Fake Data
Before taking 540 I hadn’t analyzed data since junior high school when we did exercises on data collection and surveying our friends as an introduction to statistics. Over the years, I have hired data science companies to run surveys about attitudes on particular subjects. The guys were awesome. I would explain the problem and the type of data I wanted, I handed them a large check, and poof 6 weeks later I received amazing reports worthy of publishing in science magazines. When it comes to election time and politicians expunge statistics I am always cynical of where the numbers come from and how the data is collected—biased and untrue I tell myself and tune out “fuzzy numbers.”
In December of last year, I read a fascinating article in the Washington Post about how face to face interactions can change people’s minds. It was an astonishingly scientifically backed study published in Science Magazine that proved people’s prejudices can evolve. The implications were far and wide reaching.
In May of this year, while driving down the freeway I was shocked when I heard Ira Glass of NPR say he was devastated to hear the story had been retracted. The graduate student, Michael LaCour that designed and implemented the study had falsified or at least appeared to have falsified data. I was astonished and astounded. However, it wasn’t just me that had been fooled. A series of articles, retractions, and editorials all began to appear the following week.
It all came to light because a group of students from UC Berkeley wanted to replicate the original study. They were not getting the same participant response rates so Qualtrics. Qualtrics did not have a record of the survey or the data from the original study. It all began to unravel after this. Although the original in person interviews were real, the post interview poll results were elaborately falsified. One of the canvassers was astonished to hear about the scandal as he recalled watching the data come in from the surveys. The UC Berkeley students documented the inconsistencies and contacted the senior sponsor of the paper, Donald Green from UCLA. Within two days Green asked for a formal retraction from Science as the LaCour was unable to provide the raw data which the study was based upon.

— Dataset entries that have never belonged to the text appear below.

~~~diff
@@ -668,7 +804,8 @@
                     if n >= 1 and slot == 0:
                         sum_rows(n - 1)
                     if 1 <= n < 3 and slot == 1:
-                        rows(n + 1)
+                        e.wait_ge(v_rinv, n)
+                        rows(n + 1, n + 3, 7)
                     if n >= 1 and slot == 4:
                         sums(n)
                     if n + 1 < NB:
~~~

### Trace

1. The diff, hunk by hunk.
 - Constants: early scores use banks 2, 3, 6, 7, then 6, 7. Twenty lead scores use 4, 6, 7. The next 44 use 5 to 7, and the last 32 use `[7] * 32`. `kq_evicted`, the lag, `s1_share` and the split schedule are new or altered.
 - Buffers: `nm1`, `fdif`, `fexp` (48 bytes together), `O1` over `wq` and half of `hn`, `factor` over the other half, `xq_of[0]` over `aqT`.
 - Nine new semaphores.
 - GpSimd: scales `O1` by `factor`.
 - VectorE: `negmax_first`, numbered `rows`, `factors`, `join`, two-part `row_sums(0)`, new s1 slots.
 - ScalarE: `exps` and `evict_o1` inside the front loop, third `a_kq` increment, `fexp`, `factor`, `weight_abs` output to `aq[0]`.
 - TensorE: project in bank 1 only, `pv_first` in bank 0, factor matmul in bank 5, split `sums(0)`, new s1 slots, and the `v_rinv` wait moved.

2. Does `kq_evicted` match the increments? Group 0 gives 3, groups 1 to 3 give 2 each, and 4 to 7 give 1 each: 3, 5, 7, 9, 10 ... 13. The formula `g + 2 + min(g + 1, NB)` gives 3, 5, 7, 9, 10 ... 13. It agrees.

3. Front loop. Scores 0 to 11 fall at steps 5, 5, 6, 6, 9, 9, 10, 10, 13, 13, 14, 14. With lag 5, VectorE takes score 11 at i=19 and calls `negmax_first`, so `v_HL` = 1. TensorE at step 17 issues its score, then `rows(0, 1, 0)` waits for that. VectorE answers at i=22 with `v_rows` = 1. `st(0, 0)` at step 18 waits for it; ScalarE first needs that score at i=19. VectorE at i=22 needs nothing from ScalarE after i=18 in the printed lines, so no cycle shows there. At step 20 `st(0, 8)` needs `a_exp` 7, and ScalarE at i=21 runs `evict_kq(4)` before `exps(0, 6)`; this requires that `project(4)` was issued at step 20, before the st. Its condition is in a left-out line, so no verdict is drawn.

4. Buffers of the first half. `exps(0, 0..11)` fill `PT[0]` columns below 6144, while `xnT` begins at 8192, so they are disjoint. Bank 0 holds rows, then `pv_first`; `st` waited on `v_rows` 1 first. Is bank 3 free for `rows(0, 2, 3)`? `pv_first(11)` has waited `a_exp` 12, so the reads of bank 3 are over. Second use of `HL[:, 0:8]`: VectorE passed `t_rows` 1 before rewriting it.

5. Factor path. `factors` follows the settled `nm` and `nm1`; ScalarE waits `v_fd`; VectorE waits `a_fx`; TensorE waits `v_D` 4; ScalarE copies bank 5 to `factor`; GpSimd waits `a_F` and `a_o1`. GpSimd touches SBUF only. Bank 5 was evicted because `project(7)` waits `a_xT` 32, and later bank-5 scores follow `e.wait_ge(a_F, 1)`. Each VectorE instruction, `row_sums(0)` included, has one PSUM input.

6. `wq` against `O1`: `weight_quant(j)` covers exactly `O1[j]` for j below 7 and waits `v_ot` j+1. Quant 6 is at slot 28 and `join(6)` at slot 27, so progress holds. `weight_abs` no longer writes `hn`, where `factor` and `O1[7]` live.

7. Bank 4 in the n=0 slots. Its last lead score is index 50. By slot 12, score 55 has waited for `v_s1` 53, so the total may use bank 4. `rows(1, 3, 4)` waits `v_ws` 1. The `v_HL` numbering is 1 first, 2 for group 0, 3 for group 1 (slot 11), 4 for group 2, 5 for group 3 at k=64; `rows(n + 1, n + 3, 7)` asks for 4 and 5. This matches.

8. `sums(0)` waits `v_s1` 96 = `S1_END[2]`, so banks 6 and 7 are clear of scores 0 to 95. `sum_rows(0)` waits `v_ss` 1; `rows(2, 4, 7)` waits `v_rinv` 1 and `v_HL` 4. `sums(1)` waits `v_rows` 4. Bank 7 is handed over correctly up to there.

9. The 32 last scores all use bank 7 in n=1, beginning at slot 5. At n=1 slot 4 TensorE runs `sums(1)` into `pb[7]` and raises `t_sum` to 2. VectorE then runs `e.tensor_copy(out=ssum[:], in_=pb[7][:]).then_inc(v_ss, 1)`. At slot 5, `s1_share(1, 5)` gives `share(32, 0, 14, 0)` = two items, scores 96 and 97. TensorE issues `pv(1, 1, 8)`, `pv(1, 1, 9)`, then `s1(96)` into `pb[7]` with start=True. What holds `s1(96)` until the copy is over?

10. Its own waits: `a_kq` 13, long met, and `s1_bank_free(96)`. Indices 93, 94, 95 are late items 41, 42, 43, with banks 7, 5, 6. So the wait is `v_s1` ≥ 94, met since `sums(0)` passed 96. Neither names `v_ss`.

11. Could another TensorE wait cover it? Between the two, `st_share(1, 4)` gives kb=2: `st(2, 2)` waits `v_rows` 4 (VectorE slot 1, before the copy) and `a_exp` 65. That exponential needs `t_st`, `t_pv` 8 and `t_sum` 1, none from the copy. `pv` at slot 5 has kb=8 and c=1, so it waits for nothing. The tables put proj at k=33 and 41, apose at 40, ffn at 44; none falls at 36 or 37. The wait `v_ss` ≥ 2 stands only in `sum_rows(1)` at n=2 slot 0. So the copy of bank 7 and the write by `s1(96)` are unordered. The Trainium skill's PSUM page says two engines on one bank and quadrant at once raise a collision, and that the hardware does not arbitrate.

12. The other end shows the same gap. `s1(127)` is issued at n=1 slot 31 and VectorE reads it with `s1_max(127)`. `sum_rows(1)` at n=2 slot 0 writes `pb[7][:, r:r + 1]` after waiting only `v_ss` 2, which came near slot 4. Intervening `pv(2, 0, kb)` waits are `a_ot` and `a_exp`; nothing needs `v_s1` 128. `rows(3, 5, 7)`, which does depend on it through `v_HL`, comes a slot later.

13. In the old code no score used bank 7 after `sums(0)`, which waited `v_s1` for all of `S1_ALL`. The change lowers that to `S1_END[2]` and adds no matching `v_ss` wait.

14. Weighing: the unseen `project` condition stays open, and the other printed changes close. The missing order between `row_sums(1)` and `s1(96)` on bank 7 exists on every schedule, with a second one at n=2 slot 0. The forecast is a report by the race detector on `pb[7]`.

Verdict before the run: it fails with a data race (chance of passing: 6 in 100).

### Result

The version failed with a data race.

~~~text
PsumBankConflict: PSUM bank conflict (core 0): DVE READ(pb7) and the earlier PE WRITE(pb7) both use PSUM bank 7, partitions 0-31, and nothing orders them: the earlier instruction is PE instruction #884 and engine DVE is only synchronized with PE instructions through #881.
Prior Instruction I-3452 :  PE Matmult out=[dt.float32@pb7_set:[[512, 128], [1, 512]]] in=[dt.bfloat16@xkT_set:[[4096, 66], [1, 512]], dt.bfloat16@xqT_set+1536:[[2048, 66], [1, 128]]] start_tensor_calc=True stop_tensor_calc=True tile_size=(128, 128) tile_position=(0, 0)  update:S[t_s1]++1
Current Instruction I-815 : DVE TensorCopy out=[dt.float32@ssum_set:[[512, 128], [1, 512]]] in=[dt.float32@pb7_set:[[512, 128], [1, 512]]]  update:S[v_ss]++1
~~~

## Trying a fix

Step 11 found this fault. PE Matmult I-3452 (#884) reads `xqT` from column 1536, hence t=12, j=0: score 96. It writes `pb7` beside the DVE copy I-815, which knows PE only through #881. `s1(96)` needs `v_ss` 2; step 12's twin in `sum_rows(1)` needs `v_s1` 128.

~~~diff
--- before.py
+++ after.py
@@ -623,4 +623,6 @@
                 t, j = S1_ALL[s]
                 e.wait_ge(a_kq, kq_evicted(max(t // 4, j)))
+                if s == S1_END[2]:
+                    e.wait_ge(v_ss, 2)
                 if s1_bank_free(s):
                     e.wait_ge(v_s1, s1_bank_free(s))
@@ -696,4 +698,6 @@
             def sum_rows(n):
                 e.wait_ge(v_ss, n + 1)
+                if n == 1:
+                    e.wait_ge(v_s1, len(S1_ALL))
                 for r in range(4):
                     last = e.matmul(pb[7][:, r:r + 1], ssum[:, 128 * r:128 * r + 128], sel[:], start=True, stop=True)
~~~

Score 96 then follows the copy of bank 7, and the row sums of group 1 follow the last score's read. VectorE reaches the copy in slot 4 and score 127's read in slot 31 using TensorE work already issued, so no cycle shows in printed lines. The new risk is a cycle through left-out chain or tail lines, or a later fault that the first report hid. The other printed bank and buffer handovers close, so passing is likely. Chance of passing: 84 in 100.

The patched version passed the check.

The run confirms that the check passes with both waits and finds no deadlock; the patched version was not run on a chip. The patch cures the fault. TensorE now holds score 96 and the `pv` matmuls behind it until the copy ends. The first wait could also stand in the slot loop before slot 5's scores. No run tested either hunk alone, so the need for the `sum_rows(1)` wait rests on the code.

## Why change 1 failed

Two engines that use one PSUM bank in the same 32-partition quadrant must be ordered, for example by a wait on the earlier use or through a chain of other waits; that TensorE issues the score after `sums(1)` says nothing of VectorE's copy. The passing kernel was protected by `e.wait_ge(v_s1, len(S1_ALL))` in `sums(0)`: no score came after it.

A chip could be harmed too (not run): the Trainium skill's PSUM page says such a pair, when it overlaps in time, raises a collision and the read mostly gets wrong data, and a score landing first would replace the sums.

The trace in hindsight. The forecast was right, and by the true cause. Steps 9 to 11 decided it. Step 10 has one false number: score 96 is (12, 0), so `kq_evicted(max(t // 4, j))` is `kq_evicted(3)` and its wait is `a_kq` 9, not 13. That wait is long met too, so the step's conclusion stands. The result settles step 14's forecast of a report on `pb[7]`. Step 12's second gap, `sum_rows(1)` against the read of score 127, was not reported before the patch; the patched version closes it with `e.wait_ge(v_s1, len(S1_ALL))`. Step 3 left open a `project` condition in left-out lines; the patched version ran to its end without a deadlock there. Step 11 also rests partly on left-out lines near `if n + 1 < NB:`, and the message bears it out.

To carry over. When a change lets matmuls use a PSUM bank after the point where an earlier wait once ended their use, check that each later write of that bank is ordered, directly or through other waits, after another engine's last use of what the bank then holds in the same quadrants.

The moral of the story is when things seem too good to be true, they usually are.
We are in living in a world of data and bad data is a part of it. Journalists have to turn out stories faster and scientists and academics have to publish more to stay relevant. In 2014, 43 articles were retracted from BioMed Central because of falsified peer review data scandal (Washington Post). iThenticate published a yearly blog of top 10 plagiarism cases. There is a watchdog group for plagiarism called Bad Media.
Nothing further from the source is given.